[Aim of the exercise]:
Check each line below for the word "reaches". Then give only how many lines have it.

Segment Start: Supplied material

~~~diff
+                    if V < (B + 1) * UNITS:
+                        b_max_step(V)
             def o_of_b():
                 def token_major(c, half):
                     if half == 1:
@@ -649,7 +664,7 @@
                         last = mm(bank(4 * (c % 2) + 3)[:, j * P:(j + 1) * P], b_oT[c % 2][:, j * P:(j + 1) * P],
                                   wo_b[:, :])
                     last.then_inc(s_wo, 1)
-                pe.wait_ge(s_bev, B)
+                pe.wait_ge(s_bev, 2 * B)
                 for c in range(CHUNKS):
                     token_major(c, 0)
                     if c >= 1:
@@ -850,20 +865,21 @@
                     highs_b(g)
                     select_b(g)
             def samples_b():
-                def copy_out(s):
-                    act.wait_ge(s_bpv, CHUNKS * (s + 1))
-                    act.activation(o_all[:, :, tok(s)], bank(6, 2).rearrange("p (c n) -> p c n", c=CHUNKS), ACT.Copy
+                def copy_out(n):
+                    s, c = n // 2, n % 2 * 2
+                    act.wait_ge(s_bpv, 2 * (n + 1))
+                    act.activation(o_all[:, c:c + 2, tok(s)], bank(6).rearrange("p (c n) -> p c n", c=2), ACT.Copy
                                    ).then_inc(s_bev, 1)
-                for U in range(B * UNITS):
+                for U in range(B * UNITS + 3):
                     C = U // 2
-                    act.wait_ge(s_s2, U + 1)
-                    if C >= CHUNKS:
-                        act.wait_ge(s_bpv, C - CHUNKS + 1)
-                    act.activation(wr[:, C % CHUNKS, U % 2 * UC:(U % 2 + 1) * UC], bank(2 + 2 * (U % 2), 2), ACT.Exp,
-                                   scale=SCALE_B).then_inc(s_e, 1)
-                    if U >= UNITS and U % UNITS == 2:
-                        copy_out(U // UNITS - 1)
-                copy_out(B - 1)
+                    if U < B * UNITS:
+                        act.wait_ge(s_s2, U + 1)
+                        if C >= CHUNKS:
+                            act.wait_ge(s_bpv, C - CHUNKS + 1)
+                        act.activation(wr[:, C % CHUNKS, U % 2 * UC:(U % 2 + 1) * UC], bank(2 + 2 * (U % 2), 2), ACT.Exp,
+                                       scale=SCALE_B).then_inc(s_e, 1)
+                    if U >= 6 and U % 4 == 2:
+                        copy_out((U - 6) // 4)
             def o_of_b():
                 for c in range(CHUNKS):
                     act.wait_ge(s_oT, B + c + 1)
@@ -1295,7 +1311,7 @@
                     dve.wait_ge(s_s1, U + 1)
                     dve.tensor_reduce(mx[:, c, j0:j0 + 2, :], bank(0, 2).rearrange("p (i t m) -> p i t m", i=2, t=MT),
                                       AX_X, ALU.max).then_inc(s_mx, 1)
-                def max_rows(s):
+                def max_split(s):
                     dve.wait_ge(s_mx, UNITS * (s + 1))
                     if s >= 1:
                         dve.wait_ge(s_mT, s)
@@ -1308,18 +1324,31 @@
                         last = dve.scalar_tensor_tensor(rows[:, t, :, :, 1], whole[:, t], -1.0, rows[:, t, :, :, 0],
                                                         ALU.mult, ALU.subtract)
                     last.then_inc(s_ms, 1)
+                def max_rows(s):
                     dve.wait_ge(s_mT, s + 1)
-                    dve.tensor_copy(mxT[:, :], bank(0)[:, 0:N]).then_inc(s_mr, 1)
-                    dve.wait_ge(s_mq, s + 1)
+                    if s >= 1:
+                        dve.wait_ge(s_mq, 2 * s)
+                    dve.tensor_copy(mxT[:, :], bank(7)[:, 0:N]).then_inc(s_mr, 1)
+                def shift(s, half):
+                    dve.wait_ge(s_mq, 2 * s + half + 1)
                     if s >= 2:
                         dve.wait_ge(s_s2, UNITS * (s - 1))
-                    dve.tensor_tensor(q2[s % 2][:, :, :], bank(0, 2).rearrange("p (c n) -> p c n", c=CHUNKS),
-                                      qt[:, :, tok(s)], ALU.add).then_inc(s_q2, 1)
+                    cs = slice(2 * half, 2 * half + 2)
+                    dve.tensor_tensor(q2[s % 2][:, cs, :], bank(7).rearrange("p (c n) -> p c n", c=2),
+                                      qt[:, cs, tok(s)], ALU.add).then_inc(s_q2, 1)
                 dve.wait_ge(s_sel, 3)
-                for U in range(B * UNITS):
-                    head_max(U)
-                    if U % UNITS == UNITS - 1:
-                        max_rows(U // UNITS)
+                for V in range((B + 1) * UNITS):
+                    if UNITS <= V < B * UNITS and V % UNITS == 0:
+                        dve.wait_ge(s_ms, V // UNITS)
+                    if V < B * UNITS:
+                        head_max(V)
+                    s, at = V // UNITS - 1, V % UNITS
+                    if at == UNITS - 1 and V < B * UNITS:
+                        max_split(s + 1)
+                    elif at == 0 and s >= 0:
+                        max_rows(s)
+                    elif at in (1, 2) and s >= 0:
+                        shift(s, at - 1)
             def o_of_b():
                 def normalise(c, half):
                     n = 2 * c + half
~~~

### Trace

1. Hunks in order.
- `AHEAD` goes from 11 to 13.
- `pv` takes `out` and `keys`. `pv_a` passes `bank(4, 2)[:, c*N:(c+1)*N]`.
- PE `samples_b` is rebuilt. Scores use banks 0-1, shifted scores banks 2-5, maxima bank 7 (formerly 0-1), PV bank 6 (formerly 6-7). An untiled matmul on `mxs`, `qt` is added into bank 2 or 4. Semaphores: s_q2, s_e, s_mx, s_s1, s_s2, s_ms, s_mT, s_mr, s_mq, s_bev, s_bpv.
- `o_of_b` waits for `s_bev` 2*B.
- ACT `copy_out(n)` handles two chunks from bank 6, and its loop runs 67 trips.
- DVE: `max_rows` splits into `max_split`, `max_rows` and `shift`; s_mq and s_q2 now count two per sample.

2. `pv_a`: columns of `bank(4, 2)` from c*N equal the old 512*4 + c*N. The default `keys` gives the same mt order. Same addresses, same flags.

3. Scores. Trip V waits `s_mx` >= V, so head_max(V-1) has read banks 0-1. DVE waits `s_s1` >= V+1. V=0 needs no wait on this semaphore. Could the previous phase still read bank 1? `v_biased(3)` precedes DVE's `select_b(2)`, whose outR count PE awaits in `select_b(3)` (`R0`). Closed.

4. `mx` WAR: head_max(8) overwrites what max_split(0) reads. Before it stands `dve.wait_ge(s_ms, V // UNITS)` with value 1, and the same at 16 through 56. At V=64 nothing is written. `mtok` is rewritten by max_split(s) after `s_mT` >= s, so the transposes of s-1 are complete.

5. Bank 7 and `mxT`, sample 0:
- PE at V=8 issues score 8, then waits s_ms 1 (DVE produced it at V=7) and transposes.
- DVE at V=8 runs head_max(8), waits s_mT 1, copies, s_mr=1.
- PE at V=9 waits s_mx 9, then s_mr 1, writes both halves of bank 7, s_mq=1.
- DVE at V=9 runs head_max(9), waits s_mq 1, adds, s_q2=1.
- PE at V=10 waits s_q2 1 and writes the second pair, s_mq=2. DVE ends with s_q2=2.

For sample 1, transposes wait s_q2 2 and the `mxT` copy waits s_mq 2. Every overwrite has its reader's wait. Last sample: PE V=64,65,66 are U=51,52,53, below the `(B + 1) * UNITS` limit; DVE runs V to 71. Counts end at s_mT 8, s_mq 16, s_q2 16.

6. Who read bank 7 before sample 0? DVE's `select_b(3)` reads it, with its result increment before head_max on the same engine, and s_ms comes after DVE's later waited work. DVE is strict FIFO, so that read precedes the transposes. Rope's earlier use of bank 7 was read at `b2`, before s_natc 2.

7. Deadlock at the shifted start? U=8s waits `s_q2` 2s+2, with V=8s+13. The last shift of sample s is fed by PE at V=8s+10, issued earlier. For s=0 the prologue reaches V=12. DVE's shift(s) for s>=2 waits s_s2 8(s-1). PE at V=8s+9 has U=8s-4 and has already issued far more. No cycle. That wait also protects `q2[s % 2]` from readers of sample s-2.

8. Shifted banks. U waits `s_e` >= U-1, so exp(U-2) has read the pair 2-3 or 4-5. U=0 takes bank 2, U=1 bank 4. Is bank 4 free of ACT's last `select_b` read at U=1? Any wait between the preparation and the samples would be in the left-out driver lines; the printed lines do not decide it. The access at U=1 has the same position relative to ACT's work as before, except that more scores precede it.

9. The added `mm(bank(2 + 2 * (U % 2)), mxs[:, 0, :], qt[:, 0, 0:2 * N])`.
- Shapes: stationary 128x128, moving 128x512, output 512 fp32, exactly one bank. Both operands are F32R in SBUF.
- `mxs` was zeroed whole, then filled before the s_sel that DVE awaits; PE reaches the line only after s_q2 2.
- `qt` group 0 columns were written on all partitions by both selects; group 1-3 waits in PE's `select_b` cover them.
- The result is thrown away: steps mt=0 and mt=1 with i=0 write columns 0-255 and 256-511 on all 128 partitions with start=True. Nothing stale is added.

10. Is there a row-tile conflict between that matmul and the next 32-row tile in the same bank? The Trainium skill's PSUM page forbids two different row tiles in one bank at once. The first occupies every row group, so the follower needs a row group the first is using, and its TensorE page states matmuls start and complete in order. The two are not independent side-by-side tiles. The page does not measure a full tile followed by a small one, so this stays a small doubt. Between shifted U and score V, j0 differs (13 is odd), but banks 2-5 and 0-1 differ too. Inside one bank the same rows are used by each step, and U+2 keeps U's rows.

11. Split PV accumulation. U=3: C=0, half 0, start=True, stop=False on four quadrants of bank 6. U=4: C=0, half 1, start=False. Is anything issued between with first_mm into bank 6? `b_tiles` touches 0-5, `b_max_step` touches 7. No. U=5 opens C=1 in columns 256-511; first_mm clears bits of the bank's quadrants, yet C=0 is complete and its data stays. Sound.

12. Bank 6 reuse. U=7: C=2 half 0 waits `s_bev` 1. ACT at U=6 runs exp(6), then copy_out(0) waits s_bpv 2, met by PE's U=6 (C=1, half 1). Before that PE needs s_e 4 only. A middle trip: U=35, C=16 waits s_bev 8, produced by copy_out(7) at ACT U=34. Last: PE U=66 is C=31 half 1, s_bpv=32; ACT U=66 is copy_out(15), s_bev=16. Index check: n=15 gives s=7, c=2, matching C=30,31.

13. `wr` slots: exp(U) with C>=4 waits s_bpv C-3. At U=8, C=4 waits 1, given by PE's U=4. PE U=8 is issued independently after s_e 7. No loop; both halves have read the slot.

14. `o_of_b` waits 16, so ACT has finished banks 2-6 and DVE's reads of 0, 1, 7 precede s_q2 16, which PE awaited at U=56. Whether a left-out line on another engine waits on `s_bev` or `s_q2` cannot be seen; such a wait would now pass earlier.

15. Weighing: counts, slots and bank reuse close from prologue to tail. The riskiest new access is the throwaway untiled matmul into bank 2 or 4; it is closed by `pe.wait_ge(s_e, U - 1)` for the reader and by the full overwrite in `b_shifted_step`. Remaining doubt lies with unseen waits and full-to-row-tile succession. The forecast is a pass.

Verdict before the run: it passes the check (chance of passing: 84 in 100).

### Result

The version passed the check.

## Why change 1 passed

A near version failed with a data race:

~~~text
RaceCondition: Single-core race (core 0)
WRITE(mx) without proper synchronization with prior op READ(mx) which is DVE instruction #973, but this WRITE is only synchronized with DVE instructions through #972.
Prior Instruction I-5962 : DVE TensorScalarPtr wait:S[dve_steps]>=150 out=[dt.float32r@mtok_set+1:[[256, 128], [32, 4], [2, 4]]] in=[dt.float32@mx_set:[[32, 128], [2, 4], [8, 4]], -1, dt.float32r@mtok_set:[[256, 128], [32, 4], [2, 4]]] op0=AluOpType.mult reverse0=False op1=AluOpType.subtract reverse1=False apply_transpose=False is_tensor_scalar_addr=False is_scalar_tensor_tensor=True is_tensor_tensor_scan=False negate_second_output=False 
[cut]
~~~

Segment End: Supplied material

[Exercise output]:
2